*** Opening SOURCE RECORDS ***
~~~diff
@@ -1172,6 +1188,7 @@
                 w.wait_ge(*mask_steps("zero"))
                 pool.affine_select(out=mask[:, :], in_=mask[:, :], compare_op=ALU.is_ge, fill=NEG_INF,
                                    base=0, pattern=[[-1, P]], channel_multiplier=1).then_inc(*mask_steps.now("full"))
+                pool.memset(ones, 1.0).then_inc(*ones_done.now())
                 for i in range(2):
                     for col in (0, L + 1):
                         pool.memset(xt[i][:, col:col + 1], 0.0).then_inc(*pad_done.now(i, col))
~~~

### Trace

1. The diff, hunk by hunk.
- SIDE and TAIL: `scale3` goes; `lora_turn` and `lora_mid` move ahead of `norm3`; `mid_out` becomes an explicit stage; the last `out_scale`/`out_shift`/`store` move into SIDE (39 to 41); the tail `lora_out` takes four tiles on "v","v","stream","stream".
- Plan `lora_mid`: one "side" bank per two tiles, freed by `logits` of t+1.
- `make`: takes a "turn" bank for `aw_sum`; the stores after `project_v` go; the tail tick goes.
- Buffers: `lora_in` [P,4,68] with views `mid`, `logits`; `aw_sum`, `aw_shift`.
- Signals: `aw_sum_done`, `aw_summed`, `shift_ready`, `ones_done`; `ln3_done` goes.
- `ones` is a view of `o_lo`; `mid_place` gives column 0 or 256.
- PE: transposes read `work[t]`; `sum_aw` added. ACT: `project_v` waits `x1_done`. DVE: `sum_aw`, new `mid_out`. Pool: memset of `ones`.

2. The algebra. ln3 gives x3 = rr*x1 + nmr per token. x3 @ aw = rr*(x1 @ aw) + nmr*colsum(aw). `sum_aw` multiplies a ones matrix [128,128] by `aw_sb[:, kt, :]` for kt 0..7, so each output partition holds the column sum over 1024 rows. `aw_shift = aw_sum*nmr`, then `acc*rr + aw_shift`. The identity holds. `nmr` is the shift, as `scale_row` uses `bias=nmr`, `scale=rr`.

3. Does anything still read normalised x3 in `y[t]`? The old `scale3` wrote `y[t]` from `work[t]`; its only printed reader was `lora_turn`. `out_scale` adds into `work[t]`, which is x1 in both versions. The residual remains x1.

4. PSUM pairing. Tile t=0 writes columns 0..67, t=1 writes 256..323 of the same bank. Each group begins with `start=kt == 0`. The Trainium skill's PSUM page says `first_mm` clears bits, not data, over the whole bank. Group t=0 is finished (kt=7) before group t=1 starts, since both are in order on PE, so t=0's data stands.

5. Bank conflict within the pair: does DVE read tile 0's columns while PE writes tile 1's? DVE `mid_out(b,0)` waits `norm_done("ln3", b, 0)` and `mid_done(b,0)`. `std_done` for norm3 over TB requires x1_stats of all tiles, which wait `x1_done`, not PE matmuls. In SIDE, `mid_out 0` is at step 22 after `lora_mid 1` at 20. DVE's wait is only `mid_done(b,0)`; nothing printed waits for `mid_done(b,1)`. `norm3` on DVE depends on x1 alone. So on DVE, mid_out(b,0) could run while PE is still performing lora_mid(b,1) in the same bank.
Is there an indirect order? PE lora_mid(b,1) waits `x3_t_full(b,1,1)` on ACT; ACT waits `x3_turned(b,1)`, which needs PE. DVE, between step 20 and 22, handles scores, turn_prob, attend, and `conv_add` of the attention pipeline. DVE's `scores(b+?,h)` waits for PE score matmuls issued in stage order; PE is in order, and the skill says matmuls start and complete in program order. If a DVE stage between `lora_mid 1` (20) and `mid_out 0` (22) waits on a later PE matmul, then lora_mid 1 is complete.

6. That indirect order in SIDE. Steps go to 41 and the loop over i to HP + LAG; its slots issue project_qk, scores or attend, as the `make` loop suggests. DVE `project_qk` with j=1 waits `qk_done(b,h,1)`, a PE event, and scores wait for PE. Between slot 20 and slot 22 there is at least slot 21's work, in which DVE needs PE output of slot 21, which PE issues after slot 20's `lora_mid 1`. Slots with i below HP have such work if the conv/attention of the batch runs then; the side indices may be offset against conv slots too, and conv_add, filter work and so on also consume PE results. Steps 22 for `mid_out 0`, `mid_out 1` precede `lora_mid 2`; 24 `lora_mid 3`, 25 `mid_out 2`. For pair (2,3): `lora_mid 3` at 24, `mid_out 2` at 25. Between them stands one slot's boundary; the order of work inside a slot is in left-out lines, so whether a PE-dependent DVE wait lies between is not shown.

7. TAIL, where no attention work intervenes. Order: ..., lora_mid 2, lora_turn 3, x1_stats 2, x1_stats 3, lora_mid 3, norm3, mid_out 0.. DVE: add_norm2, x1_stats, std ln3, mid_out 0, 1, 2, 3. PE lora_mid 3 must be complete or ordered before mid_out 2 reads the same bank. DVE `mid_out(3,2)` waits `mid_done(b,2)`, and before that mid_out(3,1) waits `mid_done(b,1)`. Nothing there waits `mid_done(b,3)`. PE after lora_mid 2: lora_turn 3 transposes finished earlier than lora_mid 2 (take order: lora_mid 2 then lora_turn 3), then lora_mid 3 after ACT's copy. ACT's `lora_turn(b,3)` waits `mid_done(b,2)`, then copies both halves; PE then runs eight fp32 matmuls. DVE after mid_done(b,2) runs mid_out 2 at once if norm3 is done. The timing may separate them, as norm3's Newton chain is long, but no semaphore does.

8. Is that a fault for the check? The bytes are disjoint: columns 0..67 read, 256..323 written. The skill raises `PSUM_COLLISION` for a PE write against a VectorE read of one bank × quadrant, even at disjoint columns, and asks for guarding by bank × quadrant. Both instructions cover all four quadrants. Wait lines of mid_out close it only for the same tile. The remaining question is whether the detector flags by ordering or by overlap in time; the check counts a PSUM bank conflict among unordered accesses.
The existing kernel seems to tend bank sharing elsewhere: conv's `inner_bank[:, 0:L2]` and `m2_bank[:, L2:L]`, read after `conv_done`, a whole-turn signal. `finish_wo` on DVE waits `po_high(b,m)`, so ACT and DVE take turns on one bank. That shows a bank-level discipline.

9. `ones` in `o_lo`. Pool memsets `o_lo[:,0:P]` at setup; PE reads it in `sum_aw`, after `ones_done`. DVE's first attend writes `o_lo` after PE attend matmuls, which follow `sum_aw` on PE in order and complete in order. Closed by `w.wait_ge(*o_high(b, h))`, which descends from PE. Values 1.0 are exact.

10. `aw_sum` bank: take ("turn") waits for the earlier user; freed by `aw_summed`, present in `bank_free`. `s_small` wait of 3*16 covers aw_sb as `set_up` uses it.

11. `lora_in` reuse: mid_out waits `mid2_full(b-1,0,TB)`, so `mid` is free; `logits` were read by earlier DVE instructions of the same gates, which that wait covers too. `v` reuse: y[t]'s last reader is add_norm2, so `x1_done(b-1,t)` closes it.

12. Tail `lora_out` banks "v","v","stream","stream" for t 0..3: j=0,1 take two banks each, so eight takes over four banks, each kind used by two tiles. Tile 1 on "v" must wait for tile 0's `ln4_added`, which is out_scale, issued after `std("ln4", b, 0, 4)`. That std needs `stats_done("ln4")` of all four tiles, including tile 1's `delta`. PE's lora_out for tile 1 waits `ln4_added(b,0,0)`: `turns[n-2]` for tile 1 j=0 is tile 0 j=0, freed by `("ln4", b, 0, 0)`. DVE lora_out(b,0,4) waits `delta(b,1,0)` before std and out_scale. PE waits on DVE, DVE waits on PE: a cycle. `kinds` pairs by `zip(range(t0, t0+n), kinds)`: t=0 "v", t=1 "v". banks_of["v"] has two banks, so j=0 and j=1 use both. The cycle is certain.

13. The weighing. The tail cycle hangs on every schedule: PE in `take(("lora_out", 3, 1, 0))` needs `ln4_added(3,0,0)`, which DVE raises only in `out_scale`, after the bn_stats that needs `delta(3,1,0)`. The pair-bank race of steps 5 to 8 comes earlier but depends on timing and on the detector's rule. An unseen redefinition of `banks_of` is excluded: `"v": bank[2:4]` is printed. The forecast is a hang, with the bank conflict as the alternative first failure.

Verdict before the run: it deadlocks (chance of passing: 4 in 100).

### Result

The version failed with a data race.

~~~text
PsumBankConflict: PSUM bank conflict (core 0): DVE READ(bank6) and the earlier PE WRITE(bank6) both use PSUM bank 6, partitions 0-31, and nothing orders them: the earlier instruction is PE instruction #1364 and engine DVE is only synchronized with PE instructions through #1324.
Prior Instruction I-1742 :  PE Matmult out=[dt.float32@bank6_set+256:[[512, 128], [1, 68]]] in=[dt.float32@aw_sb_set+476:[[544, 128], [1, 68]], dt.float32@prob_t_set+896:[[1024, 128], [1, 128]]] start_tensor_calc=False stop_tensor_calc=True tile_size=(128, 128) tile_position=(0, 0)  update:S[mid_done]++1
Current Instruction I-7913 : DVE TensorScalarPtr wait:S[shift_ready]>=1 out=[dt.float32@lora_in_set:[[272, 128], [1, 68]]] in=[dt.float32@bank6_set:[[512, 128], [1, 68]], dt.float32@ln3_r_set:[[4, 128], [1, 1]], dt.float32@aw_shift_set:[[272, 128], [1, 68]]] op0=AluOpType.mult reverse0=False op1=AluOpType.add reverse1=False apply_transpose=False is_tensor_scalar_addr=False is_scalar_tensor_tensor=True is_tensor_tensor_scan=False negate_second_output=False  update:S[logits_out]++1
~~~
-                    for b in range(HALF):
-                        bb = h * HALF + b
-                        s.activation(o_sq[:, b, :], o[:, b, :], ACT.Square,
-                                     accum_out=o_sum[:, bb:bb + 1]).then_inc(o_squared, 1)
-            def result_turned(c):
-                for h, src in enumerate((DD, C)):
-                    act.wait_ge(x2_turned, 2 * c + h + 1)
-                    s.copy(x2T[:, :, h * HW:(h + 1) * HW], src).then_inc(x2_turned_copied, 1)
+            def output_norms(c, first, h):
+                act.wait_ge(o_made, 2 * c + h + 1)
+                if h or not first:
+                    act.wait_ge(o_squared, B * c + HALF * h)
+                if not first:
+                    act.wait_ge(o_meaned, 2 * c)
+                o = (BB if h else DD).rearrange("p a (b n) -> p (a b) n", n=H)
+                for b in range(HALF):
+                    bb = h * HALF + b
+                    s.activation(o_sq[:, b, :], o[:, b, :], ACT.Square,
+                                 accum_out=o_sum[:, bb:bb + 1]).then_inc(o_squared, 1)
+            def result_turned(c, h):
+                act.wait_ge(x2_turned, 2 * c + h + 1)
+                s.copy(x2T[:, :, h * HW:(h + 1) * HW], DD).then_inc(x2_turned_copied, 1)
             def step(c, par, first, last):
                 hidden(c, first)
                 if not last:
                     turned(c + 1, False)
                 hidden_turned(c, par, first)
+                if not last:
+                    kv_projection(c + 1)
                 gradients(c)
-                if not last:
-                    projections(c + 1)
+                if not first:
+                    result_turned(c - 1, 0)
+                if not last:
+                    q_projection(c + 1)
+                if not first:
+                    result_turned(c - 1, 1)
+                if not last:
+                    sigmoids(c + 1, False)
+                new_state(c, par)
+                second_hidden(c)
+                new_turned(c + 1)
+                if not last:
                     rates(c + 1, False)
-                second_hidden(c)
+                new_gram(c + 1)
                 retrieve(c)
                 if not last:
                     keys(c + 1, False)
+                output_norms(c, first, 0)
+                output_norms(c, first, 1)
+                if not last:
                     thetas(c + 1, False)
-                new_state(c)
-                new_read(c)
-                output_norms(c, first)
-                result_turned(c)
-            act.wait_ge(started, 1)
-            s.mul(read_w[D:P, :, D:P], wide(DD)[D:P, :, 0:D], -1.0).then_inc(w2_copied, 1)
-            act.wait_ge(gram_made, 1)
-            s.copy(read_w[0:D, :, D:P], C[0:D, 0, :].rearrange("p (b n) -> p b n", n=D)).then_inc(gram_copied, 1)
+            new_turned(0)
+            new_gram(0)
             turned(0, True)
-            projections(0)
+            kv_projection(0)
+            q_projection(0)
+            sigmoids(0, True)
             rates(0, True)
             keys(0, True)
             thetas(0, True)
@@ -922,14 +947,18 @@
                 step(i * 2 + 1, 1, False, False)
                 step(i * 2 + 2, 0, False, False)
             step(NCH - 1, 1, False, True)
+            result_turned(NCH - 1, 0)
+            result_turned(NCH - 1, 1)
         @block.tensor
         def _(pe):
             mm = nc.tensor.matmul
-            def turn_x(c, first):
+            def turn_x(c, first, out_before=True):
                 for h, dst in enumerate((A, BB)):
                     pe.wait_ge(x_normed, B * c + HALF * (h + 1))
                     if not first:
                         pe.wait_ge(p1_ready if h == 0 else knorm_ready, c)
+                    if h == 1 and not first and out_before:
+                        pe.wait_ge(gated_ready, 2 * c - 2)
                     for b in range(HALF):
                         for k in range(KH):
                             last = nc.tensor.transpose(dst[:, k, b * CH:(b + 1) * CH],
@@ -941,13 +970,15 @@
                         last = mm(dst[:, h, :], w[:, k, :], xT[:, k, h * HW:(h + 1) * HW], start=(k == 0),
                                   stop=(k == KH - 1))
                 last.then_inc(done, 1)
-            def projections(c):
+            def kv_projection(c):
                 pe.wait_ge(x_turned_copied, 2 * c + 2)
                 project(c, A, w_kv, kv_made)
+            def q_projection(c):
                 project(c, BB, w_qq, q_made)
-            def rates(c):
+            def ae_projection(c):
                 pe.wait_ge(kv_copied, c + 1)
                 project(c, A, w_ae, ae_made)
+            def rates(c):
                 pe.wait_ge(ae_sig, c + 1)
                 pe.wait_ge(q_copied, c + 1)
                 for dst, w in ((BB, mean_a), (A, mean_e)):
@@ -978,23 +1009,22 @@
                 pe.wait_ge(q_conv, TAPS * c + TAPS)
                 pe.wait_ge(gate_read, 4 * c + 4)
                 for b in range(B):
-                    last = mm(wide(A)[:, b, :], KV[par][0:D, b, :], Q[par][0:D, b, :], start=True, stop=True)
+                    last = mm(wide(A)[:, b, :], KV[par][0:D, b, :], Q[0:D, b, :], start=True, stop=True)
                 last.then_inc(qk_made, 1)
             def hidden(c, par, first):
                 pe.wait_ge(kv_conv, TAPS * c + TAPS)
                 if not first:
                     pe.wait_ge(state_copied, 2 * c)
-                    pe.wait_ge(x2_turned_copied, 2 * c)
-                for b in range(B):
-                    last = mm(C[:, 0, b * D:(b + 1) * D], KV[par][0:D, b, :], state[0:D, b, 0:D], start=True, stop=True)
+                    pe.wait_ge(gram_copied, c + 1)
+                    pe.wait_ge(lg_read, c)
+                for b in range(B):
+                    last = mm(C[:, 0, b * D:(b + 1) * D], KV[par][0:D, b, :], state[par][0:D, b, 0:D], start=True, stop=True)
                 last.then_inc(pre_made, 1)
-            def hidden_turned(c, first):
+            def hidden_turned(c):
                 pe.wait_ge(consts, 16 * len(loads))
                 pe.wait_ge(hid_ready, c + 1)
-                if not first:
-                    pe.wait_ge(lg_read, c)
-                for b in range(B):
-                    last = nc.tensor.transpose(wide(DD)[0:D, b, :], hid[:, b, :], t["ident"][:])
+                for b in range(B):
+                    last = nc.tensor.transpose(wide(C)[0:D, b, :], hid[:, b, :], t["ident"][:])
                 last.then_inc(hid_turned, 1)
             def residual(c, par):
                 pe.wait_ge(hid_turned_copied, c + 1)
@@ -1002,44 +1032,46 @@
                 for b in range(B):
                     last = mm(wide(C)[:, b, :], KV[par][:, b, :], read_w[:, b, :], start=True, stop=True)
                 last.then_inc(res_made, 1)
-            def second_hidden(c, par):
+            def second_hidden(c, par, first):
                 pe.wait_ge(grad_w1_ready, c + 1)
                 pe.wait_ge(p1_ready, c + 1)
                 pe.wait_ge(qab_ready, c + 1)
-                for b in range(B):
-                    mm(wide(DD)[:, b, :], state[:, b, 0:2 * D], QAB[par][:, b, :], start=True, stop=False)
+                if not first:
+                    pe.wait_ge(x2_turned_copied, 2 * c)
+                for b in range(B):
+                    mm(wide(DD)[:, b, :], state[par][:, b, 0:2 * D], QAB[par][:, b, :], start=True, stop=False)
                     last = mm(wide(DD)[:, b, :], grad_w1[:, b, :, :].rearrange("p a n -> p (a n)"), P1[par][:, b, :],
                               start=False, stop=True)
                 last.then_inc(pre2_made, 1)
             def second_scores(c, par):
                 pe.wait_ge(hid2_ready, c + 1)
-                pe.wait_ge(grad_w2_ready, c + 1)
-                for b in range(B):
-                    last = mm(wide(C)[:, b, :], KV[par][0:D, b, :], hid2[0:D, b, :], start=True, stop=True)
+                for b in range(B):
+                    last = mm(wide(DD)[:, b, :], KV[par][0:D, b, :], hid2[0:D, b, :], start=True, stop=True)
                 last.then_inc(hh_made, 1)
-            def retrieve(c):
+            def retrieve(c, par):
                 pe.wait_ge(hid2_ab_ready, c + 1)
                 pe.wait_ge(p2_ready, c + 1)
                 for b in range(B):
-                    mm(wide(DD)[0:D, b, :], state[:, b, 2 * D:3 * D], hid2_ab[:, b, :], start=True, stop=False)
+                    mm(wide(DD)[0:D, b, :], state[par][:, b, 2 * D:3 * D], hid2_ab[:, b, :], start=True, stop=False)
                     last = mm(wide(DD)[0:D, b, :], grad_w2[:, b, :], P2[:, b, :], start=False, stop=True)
*** Closing SOURCE RECORDS ***
Please return every line of the records that contains the word "whole".

▶ _TASK OUTPUT_
4. PSUM pairing. Tile t=0 writes columns 0..67, t=1 writes 256..323 of the same bank. Each group begins with `start=kt == 0`. The Trainium skill's PSUM page says `first_mm` clears bits, not data, over the whole bank. Group t=0 is finished (kt=7) before group t=1 starts, since both are in order on PE, so t=0's data stands.
The existing kernel seems to tend bank sharing elsewhere: conv's `inner_bank[:, 0:L2]` and `m2_bank[:, L2:L]`, read after `conv_done`, a whole-turn signal. `finish_wo` on DVE waits `po_high(b,m)`, so ACT and DVE take turns on one bank. That shows a bank-level discipline.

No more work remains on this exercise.